En 2001, la déclaration d’Abuja engageait les pays de l’Union africaine à allouer au moins 15 % de leur budget à l’amélioration du secteur de la santé. En 2012, seule la Tanzanie avait atteint cet objectif, quatre pays en 2014… Du fait de sa forte présence géographique dans la bande tropicale (haut lieu de biodiversité), l’Afrique représente 25 % du poids des pathologies au niveau mondial.

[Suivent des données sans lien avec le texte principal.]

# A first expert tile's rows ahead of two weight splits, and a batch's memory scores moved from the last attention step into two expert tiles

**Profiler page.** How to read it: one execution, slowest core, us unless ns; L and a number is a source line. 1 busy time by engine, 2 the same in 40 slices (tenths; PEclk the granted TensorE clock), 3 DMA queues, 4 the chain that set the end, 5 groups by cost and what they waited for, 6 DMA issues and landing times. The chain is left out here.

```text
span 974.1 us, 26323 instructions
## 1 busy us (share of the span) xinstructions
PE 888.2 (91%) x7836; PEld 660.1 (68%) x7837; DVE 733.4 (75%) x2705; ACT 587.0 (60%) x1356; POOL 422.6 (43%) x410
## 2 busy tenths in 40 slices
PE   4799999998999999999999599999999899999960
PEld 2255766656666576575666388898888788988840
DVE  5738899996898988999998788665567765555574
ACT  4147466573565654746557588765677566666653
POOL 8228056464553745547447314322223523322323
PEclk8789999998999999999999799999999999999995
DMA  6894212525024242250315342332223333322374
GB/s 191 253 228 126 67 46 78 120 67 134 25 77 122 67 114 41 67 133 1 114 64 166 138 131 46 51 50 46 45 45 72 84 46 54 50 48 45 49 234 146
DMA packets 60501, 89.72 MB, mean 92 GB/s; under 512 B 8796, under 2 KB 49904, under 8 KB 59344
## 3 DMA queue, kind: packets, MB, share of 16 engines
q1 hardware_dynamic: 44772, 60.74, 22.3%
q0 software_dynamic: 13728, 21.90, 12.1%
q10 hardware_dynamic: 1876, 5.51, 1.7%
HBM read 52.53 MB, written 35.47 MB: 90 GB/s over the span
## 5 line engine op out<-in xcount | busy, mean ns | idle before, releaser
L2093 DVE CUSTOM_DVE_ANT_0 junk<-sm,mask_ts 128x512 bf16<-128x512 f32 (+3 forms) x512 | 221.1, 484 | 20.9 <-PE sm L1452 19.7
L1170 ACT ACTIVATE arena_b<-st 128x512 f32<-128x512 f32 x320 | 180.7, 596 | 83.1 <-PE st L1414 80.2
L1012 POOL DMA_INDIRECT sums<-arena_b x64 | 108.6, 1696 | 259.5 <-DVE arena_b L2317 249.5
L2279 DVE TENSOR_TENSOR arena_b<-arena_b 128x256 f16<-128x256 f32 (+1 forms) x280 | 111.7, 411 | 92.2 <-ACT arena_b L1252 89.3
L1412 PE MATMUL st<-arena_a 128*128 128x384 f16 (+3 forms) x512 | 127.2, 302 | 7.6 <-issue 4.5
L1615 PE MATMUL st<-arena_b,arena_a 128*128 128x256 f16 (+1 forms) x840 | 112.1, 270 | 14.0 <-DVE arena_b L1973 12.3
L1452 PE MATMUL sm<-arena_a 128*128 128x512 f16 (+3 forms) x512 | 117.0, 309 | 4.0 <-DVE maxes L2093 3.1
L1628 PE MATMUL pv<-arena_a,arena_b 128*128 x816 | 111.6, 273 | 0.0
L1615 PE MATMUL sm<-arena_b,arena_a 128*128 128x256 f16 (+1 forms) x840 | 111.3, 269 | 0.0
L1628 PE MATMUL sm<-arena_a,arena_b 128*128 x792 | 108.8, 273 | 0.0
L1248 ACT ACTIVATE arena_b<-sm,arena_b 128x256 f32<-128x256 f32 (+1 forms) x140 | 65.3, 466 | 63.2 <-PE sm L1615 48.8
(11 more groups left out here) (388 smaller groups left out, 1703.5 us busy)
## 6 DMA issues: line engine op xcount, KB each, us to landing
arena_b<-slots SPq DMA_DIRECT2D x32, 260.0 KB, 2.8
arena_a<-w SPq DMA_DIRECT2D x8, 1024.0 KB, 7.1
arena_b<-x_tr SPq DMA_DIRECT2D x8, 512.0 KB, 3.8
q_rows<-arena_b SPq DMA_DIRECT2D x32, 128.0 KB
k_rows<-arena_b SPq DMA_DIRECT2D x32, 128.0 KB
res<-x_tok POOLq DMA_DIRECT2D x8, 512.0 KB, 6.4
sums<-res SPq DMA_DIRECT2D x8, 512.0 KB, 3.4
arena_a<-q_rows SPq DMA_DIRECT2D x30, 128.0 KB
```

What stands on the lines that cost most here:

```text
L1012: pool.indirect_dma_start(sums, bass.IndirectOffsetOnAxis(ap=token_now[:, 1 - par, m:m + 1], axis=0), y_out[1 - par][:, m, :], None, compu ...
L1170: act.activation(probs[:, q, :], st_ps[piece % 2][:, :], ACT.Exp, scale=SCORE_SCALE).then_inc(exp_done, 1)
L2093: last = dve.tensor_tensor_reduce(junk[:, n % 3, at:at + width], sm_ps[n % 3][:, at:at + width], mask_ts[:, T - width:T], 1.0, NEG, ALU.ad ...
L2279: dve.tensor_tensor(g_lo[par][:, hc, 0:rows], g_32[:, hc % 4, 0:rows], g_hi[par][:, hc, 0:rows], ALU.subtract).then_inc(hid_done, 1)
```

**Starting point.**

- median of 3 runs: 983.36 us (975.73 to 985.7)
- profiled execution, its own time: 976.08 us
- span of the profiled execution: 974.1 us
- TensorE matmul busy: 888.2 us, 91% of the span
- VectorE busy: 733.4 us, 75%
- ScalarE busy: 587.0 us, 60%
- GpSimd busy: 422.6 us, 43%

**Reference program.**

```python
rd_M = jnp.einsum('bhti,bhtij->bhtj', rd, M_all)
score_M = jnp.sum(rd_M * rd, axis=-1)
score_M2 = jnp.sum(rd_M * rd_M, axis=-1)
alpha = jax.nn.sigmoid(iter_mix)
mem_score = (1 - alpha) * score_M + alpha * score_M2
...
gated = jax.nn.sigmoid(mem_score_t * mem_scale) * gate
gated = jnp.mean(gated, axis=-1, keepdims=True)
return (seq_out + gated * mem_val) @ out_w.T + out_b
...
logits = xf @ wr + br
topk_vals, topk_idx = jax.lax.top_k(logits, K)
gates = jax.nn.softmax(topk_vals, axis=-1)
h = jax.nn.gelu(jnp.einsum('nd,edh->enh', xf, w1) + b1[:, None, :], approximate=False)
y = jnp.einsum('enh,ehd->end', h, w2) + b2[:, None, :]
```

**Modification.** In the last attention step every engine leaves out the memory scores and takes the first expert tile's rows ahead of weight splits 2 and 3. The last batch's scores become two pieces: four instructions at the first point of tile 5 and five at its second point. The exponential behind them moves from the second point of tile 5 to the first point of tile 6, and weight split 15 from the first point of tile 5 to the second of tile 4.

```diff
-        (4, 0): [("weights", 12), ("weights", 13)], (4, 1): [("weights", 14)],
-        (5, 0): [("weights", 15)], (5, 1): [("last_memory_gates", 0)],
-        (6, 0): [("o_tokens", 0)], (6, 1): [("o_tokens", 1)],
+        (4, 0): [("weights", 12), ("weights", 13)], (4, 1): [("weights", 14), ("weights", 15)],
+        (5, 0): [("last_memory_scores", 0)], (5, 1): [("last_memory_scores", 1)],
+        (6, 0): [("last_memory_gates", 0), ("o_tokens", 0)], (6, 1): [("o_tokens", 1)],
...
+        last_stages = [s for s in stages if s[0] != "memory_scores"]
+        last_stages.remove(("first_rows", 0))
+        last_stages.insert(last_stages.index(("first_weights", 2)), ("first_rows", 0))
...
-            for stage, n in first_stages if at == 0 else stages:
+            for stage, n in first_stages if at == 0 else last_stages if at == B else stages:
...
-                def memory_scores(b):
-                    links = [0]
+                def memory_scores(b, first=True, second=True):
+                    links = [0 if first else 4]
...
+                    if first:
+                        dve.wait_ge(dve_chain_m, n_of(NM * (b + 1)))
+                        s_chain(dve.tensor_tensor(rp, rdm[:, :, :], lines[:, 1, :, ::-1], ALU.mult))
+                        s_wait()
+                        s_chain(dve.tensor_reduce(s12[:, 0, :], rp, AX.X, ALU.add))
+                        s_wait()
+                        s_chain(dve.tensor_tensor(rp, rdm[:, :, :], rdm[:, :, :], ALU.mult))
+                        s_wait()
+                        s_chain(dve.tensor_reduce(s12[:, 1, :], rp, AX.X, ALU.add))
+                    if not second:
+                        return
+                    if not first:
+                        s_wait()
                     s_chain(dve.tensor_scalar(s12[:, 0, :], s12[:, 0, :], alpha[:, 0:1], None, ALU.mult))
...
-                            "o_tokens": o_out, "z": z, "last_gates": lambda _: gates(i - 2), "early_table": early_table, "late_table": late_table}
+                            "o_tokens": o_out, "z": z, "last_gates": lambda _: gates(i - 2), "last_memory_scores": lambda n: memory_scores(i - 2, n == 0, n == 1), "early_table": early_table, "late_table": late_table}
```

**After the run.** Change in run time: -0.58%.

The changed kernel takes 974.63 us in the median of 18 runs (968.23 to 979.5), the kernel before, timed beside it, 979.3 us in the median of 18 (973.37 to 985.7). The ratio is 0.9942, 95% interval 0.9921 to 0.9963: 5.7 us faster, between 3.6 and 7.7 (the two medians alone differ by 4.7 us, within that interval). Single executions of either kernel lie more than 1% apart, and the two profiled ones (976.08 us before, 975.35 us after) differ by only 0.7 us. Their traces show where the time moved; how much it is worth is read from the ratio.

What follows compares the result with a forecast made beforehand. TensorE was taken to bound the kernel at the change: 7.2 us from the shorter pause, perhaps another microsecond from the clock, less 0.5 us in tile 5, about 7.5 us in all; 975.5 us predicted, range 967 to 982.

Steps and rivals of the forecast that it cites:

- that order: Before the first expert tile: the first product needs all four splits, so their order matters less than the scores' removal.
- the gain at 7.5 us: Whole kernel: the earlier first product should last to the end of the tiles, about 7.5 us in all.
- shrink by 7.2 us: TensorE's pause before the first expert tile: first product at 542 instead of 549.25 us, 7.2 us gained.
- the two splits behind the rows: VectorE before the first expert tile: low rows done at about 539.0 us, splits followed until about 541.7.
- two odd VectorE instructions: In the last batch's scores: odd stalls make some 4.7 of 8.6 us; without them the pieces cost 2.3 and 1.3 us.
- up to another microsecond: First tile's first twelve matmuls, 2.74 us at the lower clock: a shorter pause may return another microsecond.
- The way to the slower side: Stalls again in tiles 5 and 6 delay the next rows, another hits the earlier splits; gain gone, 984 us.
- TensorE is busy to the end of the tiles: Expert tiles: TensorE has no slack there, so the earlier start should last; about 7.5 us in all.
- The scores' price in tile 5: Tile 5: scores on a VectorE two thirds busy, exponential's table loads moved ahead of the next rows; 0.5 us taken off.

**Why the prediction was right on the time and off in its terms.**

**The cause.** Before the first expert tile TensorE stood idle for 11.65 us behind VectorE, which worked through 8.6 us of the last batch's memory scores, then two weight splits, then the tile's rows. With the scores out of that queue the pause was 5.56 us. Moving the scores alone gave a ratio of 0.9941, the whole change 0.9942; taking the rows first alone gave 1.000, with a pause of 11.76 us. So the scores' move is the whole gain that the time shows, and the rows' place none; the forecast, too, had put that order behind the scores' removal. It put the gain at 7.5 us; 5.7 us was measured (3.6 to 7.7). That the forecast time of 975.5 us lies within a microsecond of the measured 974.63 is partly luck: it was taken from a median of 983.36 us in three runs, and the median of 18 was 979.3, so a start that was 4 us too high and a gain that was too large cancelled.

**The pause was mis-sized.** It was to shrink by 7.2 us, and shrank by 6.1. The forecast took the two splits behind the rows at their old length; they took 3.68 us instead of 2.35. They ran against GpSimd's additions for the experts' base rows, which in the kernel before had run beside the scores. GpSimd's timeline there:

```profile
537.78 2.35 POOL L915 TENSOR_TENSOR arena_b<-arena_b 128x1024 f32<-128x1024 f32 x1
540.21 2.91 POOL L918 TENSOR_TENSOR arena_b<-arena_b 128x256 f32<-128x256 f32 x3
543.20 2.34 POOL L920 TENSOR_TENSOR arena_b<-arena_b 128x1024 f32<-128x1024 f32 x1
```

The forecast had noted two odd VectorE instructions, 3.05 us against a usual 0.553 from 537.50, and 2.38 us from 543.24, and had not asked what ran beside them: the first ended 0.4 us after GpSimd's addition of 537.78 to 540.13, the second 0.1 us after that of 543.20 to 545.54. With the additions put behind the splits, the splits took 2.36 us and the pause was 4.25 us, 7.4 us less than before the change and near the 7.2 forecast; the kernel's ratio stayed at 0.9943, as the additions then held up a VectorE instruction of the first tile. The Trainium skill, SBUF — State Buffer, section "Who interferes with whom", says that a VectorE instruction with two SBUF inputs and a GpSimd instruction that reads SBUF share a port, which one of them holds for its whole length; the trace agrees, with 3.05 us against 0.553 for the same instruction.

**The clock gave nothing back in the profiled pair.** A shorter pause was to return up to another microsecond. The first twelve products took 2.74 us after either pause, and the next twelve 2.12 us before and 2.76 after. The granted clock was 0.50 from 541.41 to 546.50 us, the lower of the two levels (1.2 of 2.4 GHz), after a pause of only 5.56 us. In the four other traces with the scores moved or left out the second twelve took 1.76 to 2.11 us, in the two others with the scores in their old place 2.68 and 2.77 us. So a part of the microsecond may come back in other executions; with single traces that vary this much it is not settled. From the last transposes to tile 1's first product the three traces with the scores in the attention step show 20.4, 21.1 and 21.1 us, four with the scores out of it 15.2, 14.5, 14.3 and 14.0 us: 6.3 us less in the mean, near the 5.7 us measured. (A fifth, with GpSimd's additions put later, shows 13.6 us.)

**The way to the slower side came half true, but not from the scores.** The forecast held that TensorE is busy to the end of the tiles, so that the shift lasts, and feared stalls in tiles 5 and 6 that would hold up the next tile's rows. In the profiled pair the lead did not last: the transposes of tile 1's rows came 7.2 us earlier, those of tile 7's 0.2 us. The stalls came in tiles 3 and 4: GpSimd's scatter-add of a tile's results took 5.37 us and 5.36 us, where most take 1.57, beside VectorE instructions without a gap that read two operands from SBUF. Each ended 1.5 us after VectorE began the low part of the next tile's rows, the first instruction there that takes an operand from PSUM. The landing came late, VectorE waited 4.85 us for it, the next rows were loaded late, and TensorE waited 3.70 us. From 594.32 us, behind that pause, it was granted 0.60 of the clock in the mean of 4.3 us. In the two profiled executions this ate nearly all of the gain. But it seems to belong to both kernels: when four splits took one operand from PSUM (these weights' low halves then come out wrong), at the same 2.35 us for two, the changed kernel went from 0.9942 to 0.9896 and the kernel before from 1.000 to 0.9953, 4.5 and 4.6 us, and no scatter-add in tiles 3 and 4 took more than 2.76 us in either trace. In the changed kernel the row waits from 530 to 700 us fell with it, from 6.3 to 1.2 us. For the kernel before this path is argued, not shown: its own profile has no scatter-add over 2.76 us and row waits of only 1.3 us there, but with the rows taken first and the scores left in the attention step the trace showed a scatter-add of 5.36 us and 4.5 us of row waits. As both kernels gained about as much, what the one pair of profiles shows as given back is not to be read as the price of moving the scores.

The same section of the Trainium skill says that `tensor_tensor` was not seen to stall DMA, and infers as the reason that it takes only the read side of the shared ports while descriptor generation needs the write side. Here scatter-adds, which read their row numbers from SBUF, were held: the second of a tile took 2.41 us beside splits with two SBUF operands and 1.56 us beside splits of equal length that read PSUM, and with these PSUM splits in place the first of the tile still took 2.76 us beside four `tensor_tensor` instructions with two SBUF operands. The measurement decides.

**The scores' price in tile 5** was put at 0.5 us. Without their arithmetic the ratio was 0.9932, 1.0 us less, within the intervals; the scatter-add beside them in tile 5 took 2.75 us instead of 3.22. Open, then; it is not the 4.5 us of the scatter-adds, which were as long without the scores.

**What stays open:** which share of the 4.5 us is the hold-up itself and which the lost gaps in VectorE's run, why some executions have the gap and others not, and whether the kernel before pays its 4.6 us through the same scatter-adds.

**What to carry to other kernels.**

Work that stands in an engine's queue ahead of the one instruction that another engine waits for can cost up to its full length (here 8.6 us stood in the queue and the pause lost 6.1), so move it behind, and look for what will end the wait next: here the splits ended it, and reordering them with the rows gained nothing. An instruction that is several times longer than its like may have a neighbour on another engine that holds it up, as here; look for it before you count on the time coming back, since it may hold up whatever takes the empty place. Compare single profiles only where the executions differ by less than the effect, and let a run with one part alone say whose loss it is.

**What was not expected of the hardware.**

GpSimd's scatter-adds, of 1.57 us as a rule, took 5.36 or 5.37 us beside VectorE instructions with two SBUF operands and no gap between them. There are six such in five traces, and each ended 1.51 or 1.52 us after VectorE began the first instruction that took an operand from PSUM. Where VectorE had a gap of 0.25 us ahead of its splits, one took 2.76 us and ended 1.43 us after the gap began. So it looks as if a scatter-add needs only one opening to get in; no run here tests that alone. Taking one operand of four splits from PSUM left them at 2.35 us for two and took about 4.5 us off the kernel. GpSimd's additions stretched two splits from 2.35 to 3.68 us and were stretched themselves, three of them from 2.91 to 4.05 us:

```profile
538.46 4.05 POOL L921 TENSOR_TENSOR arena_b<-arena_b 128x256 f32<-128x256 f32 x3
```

Lors de l’alerte pandémie de la grippe aviaire en 2005, 13 laboratoires ont été financés à travers l’Afrique pour identifier les virus de la grippe sans rien prévoir sur le côté curatif ou préventif des populations. Idem en 2009 avec la grippe A H1N1, les pays industrialisés investissaient dans la prévention et le côté curatif, quand aucune prévention efficace n’était prévue pour les pays à bas revenus, dont les efforts étaient entièrement orientés vers la détection.
Ce déséquilibre dans les moyens mis en œuvre et leurs objectifs, questionne l’éthique bien sûr, mais surtout la pertinence scientifique. La mondialisation et le flux régulier et irrégulier de personnes chaque jour dans le monde rendent caduc ce raisonnement. Si on continue à considérer une « médecine tropicale » et une « médecine occidentale », on risque d’accentuer drastiquement nos problèmes de pandémie à l’avenir.
D’autant plus que le changement climatique, grand pourvoyeur de « modification des écosystèmes », va multiplier les occasions de voir éclore de nouvelles maladies émergentes, là-bas comme ici.